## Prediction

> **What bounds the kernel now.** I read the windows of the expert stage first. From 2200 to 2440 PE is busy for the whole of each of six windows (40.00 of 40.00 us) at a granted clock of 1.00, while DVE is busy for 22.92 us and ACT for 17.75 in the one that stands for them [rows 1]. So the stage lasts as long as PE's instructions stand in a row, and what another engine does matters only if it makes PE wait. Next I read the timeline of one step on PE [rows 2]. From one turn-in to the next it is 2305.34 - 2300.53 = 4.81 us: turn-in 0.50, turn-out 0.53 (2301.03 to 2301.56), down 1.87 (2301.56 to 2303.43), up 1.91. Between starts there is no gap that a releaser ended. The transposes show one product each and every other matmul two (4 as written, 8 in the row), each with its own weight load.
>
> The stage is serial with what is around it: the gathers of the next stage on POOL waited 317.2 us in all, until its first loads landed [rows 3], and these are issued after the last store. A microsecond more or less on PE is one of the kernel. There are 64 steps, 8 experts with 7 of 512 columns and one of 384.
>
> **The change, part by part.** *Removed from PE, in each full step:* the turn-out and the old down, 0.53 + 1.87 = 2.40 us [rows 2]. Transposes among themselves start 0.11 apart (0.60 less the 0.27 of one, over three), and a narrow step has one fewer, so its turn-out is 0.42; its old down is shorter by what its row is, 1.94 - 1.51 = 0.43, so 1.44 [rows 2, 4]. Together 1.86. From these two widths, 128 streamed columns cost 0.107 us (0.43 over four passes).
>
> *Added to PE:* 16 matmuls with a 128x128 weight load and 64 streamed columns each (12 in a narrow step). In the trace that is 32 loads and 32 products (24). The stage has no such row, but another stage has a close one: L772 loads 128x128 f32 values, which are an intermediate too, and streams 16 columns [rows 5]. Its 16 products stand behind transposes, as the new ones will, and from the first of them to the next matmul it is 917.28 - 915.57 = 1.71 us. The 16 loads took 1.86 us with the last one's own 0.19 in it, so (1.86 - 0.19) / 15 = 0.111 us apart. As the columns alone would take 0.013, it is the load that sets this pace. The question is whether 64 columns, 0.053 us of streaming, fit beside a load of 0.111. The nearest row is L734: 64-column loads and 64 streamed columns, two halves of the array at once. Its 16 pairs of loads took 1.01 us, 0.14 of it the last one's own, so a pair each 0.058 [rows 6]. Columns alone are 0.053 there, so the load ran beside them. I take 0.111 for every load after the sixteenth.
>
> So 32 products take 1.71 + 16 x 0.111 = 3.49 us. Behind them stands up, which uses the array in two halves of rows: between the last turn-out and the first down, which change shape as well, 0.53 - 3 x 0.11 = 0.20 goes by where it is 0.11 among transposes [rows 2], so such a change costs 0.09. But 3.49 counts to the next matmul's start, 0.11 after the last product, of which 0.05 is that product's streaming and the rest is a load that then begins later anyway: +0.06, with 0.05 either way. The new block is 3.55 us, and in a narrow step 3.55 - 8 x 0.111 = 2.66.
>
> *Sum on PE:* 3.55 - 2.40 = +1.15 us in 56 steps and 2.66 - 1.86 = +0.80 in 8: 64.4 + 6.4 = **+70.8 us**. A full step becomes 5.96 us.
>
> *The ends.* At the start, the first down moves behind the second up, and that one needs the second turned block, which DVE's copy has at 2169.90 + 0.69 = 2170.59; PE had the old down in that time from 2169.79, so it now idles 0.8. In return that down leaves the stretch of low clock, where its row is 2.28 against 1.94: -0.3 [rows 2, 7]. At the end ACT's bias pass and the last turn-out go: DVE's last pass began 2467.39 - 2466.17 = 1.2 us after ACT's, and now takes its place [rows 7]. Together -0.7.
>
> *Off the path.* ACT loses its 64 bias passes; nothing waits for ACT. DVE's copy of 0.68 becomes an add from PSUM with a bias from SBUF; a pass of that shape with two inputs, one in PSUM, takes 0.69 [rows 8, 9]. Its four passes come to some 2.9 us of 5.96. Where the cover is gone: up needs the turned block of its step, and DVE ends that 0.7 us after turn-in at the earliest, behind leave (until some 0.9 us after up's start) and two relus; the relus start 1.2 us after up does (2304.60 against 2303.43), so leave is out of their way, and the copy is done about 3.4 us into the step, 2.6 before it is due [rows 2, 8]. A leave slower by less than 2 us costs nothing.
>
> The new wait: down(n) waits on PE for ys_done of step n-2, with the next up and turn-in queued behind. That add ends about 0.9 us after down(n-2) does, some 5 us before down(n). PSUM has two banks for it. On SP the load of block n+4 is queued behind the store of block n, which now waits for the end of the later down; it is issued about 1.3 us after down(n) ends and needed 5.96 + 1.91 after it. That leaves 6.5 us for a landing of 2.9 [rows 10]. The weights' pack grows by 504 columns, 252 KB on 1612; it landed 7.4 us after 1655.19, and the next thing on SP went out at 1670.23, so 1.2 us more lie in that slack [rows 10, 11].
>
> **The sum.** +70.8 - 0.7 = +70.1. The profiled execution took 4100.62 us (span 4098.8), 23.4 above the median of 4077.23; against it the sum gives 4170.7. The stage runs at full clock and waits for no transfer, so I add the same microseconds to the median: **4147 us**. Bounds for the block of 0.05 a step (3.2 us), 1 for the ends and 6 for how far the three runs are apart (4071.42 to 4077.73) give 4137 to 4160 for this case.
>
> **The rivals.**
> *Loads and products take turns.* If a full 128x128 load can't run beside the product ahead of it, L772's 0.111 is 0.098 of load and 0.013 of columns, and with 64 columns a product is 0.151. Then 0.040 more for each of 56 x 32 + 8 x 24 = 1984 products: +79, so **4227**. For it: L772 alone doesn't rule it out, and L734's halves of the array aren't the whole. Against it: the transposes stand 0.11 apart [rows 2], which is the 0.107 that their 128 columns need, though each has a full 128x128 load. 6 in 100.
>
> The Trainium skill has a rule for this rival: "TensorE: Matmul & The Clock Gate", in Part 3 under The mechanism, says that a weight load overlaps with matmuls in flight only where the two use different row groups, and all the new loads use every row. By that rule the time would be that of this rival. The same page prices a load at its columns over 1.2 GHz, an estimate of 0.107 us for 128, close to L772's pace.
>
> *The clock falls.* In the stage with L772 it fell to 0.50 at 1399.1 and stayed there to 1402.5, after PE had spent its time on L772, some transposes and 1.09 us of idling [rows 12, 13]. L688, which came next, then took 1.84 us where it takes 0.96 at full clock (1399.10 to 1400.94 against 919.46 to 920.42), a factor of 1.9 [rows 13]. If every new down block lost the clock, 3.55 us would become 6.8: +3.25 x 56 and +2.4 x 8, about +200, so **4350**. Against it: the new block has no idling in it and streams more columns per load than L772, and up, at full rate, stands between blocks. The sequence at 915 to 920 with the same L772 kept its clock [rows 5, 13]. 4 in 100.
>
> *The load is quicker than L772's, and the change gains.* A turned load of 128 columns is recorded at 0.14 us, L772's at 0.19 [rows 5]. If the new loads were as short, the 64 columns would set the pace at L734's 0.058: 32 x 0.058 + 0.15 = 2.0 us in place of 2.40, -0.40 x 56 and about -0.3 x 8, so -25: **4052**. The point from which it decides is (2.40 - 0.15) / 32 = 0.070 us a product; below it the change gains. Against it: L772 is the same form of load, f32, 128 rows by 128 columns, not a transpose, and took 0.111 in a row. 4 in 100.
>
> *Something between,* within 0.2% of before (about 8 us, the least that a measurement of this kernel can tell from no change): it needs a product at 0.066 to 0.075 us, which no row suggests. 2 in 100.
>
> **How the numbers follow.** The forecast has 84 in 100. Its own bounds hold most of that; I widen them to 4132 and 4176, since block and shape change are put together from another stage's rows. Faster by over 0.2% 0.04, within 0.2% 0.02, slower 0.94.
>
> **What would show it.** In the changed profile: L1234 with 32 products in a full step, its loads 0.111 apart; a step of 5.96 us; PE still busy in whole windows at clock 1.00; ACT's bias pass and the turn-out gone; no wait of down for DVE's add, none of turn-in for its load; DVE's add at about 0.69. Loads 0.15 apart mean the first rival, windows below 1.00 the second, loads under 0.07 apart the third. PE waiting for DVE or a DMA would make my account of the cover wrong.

Problem to solve.
Filter the entries down to the lines that include the string "becomes".

Expected answer.
> *Sum on PE:* 3.55 - 2.40 = +1.15 us in 56 steps and 2.66 - 1.86 = +0.80 in 8: 64.4 + 6.4 = **+70.8 us**. A full step becomes 5.96 us.
> *Off the path.* ACT loses its 64 bias passes; nothing waits for ACT. DVE's copy of 0.68 becomes an add from PSUM with a bias from SBUF; a pass of that shape with two inputs, one in PSUM, takes 0.69 [rows 8, 9]. Its four passes come to some 2.9 us of 5.96. Where the cover is gone: up needs the turned block of its step, and DVE ends that 0.7 us after turn-in at the earliest, behind leave (until some 0.9 us after up's start) and two relus; the relus start 1.2 us after up does (2304.60 against 2303.43), so leave is out of their way, and the copy is done about 3.4 us into the step, 2.6 before it is due [rows 2, 8]. A leave slower by less than 2 us costs nothing.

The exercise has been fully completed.